Still another use for the mechanical stage scales is for performing statistical analyses. For example, you may want to determine the percentage of quartz grains in a given rock thin section, or the number of fibers on a membrane filter that represents a liter of air, etc. In this case, depending on the objective in use, you start by setting some even number on both stage scales, and making your count in the field of view. Then move the horizontal scale by some specific incremental amount; make another count; again set the scale for the same incremental amount and count…until you get to the end of the sample, or your horizontal scale. Then you move the vertical scale by some incremental amount and again traverse the slide horizontally in the other direction until you get to the end—and so on, until a statistically valid number has been obtained.
Set your two mechanical stage scales at some randomly selected position. Read and record both stage scale settings to 0.1 mm. Next, you and your lab partner exchange places, and read and record the other’s stage scale settings. Compare the results.
Focus on any sample, and select some particular structure of interest. Place this object at the tip of your vertically-oriented eyepiece pointer. Read and record the vertical and horizontal coordinates. Upset the two mechanical stage settings, and supply your lab partner with your previously recorded coordinates; have your lab partner make these settings, and check if the object of interest that you chose is centered in the field of view.
It might be interesting to see if these coordinate settings are transferable between different microscopes from the same manufacturer; it will be a test of consistency in manufacture of the instruments.

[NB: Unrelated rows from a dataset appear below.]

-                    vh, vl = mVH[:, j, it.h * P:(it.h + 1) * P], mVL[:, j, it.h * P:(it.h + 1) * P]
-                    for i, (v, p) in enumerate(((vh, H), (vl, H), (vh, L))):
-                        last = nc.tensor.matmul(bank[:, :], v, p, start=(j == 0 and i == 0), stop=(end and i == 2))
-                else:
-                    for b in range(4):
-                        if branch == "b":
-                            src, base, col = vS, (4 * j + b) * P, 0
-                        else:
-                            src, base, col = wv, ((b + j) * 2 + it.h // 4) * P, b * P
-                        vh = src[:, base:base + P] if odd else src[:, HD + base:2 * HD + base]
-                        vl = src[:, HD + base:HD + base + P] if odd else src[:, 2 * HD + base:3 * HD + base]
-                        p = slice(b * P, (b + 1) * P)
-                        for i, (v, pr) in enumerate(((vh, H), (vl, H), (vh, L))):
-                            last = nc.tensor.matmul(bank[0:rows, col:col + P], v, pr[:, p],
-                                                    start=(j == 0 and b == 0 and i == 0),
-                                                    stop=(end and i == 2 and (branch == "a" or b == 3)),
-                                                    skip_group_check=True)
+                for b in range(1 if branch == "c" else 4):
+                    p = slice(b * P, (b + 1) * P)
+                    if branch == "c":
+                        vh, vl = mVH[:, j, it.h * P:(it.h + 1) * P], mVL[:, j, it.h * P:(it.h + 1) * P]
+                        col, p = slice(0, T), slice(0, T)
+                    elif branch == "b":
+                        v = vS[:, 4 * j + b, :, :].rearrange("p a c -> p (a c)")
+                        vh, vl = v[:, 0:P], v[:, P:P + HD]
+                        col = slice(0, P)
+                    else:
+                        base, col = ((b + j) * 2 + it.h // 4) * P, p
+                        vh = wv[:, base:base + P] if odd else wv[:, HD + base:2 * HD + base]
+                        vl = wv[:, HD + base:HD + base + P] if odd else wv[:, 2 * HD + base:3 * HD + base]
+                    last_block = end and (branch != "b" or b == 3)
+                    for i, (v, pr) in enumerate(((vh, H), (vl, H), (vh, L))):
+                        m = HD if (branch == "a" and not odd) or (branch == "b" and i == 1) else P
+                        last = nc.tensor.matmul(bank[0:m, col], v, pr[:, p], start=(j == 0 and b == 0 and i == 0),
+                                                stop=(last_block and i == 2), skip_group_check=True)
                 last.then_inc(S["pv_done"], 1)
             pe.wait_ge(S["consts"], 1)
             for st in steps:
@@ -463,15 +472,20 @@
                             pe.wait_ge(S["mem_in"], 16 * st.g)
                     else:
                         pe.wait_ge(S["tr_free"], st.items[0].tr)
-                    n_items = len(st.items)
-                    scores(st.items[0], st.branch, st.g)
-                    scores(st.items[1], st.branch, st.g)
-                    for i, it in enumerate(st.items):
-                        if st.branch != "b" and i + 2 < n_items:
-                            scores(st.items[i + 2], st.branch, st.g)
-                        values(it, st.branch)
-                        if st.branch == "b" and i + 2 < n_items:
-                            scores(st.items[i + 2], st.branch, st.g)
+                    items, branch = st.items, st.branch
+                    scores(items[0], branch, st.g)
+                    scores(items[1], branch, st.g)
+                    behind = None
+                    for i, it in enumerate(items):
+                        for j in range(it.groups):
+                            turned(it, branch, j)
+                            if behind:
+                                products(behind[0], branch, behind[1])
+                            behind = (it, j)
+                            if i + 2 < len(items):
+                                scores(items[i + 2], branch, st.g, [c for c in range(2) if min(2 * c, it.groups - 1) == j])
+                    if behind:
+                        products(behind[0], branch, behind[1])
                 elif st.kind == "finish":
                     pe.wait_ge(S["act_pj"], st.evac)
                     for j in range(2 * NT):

Since such coordinate readings are impossible between microscopes of different manufacturers, and between different models by the same manufacturer, professional microscopists utilize finder slides, which are gridded, alphanumeric slides referenced to one corner. Two microscopists in different locations must both possess finder slides; one mails a slide with the coordinates to the other; the second user places their finder slide on the stage, locates the supplied coordinates, and substitutes the slide with the object of interest, which will then be in the field of view.
Note: Many, if not most, student-grade microscopes are not supplied with a built-in mechanical stage; there may be only two stage clips (spring clips) present to hold the microscope slide in place. Also, when a mechanical stage is built in, it does not necessarily have graduations on it; it may be plain, and intended only to move a specimen slide about, and not for quantitative use.

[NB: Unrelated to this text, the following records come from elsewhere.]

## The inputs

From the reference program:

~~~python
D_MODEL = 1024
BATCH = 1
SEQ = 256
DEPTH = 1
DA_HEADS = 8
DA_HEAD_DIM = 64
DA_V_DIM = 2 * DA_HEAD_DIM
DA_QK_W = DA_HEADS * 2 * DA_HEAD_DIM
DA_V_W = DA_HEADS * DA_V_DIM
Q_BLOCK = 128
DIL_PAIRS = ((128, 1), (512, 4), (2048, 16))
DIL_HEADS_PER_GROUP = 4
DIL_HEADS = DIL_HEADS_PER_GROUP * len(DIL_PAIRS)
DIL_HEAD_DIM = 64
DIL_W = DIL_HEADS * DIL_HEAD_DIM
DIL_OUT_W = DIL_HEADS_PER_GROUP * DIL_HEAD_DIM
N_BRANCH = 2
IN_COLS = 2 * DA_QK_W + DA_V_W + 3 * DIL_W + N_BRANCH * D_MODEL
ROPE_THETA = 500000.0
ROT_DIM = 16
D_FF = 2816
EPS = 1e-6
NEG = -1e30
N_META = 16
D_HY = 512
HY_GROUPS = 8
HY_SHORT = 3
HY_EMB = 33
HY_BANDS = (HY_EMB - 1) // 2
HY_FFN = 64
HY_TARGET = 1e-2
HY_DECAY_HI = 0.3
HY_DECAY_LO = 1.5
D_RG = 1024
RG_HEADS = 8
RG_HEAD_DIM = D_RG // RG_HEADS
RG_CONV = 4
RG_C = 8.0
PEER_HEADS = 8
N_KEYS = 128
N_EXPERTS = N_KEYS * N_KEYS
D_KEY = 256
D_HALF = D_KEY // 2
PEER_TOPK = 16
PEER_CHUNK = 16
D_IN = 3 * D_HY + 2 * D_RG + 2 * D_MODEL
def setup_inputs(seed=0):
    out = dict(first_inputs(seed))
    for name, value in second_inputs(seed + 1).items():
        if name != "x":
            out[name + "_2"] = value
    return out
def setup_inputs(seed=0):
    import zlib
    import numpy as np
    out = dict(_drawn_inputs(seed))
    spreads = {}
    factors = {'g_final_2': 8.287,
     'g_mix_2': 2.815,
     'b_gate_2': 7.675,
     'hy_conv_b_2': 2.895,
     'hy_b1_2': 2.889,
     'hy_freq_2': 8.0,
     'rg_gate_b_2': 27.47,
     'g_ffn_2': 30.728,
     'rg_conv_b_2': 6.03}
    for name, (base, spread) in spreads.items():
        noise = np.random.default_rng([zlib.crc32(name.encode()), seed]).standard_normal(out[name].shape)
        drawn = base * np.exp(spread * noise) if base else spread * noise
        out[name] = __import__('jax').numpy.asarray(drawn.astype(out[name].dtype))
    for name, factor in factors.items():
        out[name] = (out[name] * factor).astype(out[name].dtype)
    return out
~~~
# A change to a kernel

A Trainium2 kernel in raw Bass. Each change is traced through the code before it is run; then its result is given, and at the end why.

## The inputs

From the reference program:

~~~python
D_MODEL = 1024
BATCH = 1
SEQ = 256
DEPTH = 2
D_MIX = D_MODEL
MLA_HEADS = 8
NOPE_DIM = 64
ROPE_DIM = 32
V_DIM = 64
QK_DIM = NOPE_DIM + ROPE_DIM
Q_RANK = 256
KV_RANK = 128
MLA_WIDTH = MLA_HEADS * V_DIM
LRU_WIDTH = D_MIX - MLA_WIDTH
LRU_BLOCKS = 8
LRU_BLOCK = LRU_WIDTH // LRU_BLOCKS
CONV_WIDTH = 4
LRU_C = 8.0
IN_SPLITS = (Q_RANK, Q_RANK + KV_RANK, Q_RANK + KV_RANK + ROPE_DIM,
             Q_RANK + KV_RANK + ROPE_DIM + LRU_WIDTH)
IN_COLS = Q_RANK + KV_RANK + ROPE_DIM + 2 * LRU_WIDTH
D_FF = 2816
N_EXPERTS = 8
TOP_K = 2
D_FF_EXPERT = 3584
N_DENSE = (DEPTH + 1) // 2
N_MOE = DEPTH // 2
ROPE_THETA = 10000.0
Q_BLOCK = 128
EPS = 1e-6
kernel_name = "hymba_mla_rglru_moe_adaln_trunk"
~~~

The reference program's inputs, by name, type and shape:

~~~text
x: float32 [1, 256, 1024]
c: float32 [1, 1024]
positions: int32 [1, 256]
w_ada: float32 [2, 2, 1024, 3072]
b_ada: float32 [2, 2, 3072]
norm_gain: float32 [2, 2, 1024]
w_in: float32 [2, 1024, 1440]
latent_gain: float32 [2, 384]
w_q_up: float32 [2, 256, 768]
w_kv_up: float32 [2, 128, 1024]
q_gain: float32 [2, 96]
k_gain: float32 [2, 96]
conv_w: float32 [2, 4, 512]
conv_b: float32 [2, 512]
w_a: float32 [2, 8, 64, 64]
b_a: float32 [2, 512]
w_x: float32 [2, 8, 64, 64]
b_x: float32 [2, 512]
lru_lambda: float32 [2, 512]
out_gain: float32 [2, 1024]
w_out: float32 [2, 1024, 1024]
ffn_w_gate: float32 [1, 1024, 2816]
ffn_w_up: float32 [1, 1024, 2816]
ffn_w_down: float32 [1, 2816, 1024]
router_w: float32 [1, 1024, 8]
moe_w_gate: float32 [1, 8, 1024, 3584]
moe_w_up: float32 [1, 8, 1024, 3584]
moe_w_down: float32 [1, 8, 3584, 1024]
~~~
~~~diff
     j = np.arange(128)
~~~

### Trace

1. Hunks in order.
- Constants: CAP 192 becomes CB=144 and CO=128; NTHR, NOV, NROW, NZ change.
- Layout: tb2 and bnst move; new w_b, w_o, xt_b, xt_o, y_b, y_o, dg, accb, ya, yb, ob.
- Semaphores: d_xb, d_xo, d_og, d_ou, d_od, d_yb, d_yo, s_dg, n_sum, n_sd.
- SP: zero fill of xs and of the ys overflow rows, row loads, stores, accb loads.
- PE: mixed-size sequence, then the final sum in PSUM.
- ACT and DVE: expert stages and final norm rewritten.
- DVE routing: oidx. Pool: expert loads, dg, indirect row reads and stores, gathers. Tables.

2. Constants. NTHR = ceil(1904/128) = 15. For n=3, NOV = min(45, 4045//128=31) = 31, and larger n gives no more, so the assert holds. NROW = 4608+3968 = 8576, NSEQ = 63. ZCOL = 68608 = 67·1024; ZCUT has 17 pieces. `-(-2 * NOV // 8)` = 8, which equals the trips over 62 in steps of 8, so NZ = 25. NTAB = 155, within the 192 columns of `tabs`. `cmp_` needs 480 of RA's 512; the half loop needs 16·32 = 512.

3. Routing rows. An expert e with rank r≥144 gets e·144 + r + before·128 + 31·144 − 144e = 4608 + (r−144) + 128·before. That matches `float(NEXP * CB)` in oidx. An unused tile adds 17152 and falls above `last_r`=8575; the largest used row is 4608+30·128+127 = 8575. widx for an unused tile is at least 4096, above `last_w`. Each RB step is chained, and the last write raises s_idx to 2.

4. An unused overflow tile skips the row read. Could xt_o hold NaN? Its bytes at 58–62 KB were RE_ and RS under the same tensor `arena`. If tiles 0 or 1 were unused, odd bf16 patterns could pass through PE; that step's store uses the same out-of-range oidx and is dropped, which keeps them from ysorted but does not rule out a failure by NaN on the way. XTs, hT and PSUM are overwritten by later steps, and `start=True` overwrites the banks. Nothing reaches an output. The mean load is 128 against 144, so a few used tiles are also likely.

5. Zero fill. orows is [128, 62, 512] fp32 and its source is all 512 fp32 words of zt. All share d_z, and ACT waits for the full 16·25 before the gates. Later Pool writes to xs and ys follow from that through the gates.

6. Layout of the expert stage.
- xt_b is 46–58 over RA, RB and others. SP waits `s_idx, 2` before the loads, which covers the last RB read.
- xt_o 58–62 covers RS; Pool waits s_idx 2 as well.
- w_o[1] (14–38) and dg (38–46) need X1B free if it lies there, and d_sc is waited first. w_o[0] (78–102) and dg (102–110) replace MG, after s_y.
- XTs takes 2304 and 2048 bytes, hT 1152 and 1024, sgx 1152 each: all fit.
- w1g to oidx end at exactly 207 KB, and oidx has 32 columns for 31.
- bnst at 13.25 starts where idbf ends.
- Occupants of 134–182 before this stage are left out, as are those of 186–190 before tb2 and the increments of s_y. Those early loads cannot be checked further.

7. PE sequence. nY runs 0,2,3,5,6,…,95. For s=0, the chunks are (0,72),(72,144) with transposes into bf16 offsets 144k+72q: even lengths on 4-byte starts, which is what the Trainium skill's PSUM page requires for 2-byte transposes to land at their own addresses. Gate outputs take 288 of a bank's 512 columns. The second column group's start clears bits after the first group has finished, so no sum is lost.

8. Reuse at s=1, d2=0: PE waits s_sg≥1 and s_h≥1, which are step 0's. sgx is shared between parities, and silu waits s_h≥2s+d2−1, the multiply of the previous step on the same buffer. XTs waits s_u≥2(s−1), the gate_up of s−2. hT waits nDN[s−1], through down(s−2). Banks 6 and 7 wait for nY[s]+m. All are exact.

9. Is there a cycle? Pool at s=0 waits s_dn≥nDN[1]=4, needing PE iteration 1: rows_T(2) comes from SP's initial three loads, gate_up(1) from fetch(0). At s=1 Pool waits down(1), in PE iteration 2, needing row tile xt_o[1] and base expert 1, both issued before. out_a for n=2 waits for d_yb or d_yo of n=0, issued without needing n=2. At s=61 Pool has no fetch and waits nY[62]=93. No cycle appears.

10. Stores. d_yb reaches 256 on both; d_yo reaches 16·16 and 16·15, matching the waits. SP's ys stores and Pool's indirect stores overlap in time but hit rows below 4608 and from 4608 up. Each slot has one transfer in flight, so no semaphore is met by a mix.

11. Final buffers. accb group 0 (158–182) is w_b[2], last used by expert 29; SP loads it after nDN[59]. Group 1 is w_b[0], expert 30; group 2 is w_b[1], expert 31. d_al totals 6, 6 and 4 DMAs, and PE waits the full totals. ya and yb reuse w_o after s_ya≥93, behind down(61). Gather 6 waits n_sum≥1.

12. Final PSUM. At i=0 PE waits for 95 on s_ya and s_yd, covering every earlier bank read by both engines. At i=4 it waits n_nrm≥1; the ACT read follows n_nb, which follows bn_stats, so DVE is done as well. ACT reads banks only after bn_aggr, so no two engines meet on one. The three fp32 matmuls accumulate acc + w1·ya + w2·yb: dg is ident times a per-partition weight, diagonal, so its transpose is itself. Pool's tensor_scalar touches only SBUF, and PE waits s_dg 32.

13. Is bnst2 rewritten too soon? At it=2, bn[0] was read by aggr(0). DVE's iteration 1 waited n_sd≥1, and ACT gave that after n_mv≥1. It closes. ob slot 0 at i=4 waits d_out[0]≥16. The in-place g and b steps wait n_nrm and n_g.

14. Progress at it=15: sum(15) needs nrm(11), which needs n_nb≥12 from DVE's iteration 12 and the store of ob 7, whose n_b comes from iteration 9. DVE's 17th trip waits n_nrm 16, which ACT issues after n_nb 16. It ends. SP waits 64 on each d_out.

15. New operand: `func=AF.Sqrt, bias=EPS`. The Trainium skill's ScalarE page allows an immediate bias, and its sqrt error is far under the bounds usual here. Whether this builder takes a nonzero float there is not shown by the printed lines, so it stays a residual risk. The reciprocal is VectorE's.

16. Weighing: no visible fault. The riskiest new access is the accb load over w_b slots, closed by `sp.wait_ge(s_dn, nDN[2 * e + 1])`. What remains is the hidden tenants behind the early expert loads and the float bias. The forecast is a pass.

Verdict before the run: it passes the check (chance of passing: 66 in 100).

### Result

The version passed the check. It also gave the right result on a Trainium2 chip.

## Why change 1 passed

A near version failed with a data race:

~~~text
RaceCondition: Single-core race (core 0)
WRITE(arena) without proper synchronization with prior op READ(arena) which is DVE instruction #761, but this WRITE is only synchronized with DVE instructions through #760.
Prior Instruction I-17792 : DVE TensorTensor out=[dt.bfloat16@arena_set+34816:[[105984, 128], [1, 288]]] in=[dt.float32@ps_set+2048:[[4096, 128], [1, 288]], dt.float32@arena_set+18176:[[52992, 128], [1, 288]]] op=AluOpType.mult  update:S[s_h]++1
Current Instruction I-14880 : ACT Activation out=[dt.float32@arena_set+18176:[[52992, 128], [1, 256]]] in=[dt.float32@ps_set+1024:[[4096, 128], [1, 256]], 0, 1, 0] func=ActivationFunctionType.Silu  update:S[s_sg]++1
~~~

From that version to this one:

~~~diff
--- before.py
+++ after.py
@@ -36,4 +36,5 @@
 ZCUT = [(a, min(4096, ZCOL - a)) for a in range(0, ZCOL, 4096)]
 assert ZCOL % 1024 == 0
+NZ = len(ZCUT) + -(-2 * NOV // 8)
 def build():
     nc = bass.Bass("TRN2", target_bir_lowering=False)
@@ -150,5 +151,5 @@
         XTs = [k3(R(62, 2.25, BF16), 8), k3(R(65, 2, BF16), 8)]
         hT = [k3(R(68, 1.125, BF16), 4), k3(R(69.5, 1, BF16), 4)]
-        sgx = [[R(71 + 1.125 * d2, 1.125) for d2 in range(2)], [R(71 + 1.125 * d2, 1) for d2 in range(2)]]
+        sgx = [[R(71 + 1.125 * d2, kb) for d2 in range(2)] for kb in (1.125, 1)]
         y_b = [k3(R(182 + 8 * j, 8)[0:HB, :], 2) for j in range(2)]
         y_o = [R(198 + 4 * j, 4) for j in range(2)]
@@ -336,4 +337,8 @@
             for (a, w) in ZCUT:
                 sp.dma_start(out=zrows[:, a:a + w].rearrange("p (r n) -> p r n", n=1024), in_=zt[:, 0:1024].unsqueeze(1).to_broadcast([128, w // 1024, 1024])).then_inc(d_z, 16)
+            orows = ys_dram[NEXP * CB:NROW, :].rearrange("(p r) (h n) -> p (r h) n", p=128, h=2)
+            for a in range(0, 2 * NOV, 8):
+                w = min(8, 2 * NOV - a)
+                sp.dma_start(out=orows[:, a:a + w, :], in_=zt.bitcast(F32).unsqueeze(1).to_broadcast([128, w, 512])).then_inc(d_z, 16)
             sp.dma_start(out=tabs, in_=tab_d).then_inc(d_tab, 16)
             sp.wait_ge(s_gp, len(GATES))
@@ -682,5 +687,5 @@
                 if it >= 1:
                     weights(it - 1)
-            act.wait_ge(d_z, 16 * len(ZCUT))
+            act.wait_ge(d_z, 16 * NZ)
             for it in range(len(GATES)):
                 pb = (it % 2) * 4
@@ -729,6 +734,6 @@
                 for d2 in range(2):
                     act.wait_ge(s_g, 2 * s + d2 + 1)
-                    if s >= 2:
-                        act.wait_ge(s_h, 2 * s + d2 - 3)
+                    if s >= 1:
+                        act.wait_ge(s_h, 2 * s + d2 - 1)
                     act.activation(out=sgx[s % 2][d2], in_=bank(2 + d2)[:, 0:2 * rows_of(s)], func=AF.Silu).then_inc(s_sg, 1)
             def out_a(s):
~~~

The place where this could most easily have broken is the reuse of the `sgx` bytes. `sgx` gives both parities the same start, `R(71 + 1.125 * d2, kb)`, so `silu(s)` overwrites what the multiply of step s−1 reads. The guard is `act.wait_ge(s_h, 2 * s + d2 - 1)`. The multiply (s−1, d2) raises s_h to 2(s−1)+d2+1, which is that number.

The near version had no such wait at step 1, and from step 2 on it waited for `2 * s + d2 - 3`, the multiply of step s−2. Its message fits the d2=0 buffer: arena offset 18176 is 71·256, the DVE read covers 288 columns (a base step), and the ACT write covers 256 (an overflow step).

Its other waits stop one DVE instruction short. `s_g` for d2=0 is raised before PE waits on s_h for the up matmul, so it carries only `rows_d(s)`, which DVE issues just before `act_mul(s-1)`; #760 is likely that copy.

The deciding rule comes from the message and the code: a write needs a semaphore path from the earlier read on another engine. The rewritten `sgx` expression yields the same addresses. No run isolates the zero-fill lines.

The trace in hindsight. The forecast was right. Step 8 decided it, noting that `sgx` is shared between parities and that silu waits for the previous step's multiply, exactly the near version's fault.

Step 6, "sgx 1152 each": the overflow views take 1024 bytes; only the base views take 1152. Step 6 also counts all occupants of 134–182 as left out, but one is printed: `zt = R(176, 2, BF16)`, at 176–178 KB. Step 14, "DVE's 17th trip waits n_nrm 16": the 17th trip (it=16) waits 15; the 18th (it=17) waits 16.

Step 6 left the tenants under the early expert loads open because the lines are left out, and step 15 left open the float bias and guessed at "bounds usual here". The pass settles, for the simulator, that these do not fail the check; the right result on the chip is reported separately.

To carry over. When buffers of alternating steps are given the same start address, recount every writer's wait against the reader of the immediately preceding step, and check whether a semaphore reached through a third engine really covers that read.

Even for plain square stages, however, attachable mechanical stages are available, as illustrated in Figure 11-4.
The attachable mechanical stage is slipped over the edge of the square stage, and secured with the two thumbscrews shown in the illustration. The attachable mechanical stage shown is graduated, but others may be plain.
Finally, it should be mentioned that experienced professional microscopists using rotating, graduated stages on polarizing microscopes tend to use neither stage clips nor a mechanical stage, preferring to make all movements of the slide freehand—except when particle size analyses or other quantitative, systematic surveys of a sample have to be made, in which case, an attachable graduated mechanical stage is then installed.